Весной, в один из праздничных дней, появился в школе дядя Игнасио. После того, как он пожил в деревне, лицо его стало еще более румяным, чем обычно. Первыми словами дядюшки была похвала Сиприано за его поведение во время эпидемии. Среди медалей, заказанных Городским Советом, сказал он, одна предназначалась ученикам Приюта для подкидышей. То было единственное упоминание о прошлом. Затем дядя заговорил о будущем племянника. Сиприано согласился с предложением поступить учиться, чтобы получить степень доктора права, а также обрадовался приглашению жить у дяди до совершеннолетия и возможности вступить во владение своим состоянием. Однако предложение дяди Игнасио усыновить его он не принял. Равнодушие Сиприано к роду человеческому, его печальный сыновний опыт побудили его предпочесть статус опекаемого и выбрать дядю в качестве опекуна.

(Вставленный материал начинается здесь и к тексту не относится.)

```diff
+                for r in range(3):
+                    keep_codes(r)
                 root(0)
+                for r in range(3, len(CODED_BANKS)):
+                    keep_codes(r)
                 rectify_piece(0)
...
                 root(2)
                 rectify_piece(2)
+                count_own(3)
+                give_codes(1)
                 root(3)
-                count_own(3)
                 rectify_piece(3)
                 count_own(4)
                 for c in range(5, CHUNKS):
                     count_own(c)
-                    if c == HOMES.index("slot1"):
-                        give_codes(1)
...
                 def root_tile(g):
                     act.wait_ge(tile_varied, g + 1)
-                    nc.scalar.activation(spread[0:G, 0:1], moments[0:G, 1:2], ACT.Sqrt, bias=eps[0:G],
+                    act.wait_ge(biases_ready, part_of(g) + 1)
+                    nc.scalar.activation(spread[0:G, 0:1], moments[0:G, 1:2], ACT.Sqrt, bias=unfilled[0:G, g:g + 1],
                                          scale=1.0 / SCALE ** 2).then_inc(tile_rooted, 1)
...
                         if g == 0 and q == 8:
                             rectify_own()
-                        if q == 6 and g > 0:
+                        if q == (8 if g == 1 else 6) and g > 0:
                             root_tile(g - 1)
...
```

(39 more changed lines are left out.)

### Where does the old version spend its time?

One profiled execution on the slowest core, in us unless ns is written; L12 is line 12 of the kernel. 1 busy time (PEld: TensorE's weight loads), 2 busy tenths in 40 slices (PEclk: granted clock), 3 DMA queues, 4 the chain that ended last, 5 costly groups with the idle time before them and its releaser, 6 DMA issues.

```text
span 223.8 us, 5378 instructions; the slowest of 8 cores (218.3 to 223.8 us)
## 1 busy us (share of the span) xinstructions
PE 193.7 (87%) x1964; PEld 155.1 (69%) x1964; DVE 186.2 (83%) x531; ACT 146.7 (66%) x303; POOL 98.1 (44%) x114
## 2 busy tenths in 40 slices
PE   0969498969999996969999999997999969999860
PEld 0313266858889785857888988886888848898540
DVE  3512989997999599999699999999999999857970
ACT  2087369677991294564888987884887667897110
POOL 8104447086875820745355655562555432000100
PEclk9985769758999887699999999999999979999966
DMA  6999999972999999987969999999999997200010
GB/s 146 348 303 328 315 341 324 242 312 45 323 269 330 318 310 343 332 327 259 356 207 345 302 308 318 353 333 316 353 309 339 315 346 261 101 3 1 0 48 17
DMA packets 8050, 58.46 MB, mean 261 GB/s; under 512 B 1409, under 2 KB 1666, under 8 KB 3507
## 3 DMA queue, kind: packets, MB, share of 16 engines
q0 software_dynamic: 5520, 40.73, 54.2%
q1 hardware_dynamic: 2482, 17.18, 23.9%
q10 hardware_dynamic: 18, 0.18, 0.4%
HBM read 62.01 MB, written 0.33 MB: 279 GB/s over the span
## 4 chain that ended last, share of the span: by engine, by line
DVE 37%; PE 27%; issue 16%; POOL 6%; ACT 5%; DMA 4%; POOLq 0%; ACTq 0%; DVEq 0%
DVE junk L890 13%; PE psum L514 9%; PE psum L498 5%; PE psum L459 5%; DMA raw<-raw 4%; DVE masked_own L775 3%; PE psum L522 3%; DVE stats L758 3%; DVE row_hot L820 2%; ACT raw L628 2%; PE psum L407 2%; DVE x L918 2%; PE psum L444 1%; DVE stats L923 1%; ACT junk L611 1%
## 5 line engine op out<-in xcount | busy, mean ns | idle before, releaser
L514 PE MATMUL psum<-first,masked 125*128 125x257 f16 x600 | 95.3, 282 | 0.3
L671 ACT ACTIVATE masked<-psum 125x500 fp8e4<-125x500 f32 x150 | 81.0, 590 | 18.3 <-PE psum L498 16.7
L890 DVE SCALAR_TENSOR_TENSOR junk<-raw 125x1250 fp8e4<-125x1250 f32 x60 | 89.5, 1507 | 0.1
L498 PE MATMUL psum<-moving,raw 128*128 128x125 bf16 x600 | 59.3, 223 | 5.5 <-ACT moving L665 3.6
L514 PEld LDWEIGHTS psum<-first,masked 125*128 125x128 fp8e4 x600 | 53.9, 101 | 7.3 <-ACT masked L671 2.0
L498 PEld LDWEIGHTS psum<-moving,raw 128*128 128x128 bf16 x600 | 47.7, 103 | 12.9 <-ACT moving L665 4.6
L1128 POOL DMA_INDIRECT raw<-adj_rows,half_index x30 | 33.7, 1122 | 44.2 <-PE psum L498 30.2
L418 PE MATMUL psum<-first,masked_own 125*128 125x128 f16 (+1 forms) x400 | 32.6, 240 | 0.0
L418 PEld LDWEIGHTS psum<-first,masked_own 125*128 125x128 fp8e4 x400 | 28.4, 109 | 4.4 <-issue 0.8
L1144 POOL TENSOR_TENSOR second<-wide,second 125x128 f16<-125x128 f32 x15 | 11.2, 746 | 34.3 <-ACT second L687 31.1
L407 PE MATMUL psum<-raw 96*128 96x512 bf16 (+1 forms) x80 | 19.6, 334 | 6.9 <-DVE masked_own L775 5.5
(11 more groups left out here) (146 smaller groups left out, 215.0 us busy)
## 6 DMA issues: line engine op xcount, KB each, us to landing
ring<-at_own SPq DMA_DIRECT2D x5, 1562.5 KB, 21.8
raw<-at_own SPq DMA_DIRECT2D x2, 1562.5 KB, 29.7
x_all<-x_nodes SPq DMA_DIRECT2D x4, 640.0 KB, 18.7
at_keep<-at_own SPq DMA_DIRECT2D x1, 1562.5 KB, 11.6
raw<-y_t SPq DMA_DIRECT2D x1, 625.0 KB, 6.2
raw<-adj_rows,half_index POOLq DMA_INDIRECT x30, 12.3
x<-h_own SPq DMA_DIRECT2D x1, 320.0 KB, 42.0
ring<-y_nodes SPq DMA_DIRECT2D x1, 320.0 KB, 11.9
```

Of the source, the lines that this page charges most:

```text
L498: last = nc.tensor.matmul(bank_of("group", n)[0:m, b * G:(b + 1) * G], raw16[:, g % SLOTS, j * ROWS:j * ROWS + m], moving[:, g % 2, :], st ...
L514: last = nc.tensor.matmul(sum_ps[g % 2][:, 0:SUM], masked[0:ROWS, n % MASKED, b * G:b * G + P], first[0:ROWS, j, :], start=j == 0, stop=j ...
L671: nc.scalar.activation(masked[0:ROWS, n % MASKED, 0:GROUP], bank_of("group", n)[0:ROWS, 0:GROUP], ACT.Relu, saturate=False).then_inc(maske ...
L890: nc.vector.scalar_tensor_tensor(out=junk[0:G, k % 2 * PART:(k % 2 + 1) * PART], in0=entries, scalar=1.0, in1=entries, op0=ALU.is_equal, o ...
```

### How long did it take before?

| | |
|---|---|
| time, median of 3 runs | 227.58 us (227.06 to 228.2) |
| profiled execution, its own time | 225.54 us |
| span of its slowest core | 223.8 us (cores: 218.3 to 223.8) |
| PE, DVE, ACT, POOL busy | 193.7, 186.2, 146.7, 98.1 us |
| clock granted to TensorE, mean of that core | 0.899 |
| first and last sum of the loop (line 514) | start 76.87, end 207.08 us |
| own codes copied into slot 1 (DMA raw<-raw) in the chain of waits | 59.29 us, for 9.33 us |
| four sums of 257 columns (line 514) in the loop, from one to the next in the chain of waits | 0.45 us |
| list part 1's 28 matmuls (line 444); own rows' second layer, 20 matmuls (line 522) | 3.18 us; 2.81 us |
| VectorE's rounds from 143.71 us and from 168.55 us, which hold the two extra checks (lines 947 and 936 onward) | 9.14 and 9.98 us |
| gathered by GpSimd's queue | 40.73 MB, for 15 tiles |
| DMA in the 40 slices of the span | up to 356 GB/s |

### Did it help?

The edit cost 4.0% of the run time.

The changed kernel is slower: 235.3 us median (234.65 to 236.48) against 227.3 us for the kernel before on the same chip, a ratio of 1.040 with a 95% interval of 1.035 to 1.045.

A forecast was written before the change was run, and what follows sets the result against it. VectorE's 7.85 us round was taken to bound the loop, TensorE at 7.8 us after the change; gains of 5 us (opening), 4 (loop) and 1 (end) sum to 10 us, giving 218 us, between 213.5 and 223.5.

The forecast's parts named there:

Дядя Игнасио сказал также, что по возвращении Канцелярии в Вальядолид он сразу же заберет Сиприано из школы, – он, мол заранее уладил все бумажные формальности, пользуясь своим положением в управлении Приютом.

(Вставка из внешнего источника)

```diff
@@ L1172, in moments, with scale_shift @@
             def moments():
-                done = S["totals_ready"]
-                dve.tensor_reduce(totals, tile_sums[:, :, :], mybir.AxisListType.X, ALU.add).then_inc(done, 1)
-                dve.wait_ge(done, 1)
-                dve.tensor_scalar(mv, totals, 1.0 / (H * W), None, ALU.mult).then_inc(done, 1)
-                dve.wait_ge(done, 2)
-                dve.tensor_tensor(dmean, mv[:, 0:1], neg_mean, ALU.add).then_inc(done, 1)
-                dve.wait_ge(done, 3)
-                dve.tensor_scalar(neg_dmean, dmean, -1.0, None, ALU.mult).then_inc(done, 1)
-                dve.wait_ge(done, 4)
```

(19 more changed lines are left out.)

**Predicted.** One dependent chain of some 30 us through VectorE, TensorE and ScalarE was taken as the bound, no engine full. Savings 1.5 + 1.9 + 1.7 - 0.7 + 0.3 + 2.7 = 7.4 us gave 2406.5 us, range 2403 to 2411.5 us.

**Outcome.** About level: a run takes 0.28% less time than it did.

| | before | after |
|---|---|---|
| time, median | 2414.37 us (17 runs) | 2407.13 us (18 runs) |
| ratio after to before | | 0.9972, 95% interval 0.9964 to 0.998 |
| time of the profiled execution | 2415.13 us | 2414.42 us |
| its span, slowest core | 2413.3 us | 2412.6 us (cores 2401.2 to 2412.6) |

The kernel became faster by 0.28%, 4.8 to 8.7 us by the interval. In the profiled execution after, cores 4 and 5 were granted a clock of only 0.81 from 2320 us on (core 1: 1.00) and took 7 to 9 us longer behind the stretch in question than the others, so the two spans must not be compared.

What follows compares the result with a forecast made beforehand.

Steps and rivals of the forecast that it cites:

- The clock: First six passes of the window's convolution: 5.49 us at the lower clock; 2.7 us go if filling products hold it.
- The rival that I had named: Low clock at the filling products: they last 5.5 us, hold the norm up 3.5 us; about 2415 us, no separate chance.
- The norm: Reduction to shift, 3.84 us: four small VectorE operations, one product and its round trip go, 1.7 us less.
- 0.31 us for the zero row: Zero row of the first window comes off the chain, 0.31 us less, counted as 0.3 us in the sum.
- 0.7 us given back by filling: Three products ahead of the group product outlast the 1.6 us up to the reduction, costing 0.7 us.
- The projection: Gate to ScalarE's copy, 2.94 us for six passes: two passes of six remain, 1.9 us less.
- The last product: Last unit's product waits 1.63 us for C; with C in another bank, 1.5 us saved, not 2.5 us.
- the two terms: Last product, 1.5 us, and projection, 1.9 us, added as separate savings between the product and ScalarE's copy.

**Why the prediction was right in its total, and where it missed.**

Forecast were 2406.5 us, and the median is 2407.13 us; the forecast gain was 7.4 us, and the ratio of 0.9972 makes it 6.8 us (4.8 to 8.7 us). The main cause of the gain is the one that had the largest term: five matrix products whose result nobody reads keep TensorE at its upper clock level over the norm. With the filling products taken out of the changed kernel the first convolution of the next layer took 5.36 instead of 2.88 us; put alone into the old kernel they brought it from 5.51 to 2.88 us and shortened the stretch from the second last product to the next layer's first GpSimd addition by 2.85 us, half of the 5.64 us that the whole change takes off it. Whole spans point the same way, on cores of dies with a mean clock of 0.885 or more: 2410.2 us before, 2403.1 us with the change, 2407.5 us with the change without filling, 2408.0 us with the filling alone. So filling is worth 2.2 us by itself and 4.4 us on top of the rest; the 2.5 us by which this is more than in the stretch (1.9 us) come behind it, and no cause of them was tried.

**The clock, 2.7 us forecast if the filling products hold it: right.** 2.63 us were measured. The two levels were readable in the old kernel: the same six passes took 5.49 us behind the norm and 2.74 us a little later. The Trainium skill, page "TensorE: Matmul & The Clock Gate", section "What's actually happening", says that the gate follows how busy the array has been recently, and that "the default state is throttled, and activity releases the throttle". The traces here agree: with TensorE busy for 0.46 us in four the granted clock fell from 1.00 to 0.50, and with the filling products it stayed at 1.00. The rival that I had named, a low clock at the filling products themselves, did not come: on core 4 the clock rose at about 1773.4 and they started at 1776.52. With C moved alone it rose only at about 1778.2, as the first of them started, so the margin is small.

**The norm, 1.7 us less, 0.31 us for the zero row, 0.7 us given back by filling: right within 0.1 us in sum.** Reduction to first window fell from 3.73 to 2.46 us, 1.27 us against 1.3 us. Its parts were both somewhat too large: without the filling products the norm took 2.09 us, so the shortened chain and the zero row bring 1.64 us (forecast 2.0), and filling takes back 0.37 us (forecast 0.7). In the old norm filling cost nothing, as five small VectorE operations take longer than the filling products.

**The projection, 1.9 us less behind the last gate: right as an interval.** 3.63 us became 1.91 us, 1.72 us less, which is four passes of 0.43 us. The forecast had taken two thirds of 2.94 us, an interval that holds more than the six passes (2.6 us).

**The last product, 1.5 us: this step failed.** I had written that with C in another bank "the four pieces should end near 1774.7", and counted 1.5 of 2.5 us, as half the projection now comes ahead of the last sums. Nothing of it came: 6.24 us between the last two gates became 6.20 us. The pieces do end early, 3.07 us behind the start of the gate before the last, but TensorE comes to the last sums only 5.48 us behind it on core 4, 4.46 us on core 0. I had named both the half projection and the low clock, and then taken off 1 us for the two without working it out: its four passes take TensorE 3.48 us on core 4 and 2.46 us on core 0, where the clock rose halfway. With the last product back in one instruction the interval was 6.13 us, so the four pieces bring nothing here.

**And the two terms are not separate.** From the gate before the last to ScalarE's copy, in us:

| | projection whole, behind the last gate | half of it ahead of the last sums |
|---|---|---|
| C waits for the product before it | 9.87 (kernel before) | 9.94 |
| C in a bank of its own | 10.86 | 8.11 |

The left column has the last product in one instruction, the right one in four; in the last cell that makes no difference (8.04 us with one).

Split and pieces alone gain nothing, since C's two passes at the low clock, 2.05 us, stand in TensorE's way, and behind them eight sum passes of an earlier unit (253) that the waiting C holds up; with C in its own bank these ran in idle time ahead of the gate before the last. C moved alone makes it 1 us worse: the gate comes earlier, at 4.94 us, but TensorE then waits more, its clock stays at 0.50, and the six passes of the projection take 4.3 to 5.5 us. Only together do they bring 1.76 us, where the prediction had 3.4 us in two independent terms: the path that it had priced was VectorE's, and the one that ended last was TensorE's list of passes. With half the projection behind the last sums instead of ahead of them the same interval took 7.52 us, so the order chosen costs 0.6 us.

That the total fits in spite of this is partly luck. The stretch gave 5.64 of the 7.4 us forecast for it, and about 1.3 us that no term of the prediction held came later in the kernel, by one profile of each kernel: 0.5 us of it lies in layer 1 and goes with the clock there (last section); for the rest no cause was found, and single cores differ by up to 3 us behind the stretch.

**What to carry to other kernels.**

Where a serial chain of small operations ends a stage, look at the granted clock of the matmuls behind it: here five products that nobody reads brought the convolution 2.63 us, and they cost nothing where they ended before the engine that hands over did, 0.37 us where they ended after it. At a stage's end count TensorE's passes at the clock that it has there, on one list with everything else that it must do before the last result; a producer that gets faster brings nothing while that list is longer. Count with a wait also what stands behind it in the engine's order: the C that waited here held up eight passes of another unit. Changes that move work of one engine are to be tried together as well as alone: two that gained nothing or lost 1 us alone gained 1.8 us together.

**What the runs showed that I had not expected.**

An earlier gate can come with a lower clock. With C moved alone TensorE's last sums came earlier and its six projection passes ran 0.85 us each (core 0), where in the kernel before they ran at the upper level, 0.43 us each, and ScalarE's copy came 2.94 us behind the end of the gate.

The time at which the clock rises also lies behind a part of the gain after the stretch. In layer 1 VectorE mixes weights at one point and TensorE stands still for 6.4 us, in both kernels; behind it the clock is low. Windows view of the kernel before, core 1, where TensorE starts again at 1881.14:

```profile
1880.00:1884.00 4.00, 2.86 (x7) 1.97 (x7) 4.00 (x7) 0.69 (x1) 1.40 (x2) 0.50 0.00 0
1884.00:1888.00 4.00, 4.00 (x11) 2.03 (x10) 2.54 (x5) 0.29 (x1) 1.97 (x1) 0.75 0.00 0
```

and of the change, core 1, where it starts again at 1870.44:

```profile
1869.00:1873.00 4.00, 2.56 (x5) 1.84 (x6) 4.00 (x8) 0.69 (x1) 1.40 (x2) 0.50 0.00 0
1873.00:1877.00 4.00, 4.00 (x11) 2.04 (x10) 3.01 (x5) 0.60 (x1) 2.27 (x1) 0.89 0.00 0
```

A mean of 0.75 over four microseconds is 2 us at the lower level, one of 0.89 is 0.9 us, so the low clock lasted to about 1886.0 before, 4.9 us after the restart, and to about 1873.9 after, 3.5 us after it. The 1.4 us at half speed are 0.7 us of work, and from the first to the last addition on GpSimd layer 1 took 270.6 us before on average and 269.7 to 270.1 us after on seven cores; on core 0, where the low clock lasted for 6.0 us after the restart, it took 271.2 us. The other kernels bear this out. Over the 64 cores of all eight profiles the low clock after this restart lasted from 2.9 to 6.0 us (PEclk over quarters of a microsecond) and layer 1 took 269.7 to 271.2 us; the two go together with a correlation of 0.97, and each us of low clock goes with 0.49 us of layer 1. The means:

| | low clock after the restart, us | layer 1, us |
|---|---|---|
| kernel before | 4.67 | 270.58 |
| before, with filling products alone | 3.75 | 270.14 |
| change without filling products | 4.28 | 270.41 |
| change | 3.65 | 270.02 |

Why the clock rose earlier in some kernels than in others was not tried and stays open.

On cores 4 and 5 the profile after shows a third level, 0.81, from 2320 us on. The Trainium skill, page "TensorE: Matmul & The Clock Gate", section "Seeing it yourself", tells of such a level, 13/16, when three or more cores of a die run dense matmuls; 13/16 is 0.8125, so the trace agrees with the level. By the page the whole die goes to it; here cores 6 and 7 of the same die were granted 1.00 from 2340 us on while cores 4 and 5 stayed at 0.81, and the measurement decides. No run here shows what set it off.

Жизнь в доме дяди, тетушка Габриэла, семейная обстановка оказались для Сиприано не слишком радостной переменой. Он скучал по товарищам, по прогулкам, классным занятиям, общим играм, мальчишечьим разговорам, приобретенным привычкам. Появление наставника, дона Габриэла де Салас, ничуть не ободрило его. Воспоминание о прежнем наставнике в доме отца, «страхе за стеной», воскресло в нем как бы автоматически. Донья Габриэла изо всех сил старалась ему угодить, сделать жизнь более приятной. Движимая чутким женским инстинктом, она однажды спросила, не скучает ли он по Минервине. Сиприано подтвердил ее догадку. Отсутствие Минервины, единственного человека, которого он любил и у которого всегда находил защиту, делало его возвращение к жизни в семье каким-то бессмысленным. Впрочем, знакомство с домом дяди стало для Сиприано приятным открытием. То не был – как можно было бы предположить – претенциозный дом богатого горожанина, а привлекательный и спокойный приют просвещенного человека. Сиприано проводил многие часы в библиотеке дяди, где стояли рядами более пятисот томов, и некоторые из них были изданы в Вальядолиде; также он нашел там переводы на испанский Ювенала, Саллюстия и «Илиады». Латинские поэты имелись почти все, и Сиприано постепенно открывал для себя наслаждение в чтении, в интимном, безмолвном акте слияния с книгой. Вдобавок дом украшали хорошие картины, добротные копии известных произведений, и небольшие скульптурные работы. В городе недавно поселился Алонсо де Берругете[83], и это дало возможность дону Игнасио заказать ему портрет доньи Габриэлы – деревянную резную панель, которую сам художник называл «выпуклой доской». Вещь получилась превосходная, изысканная, она пленяла не столько сходством, сколько фактурой. Портрет повесили в небольшой комнатке перед библиотекой, и дон Игнасио, человек глубоко религиозный и почитающий искусство, проходя возле него, снимал шляпу, словно перед дарохранительницей. Этот новый урок искусства и хорошего вкуса вдохновлял Сиприано. Он вскоре научился ладить с доном Габриэлем де Салас и делал большие успехи в латинском, грамматике и юриспруденции.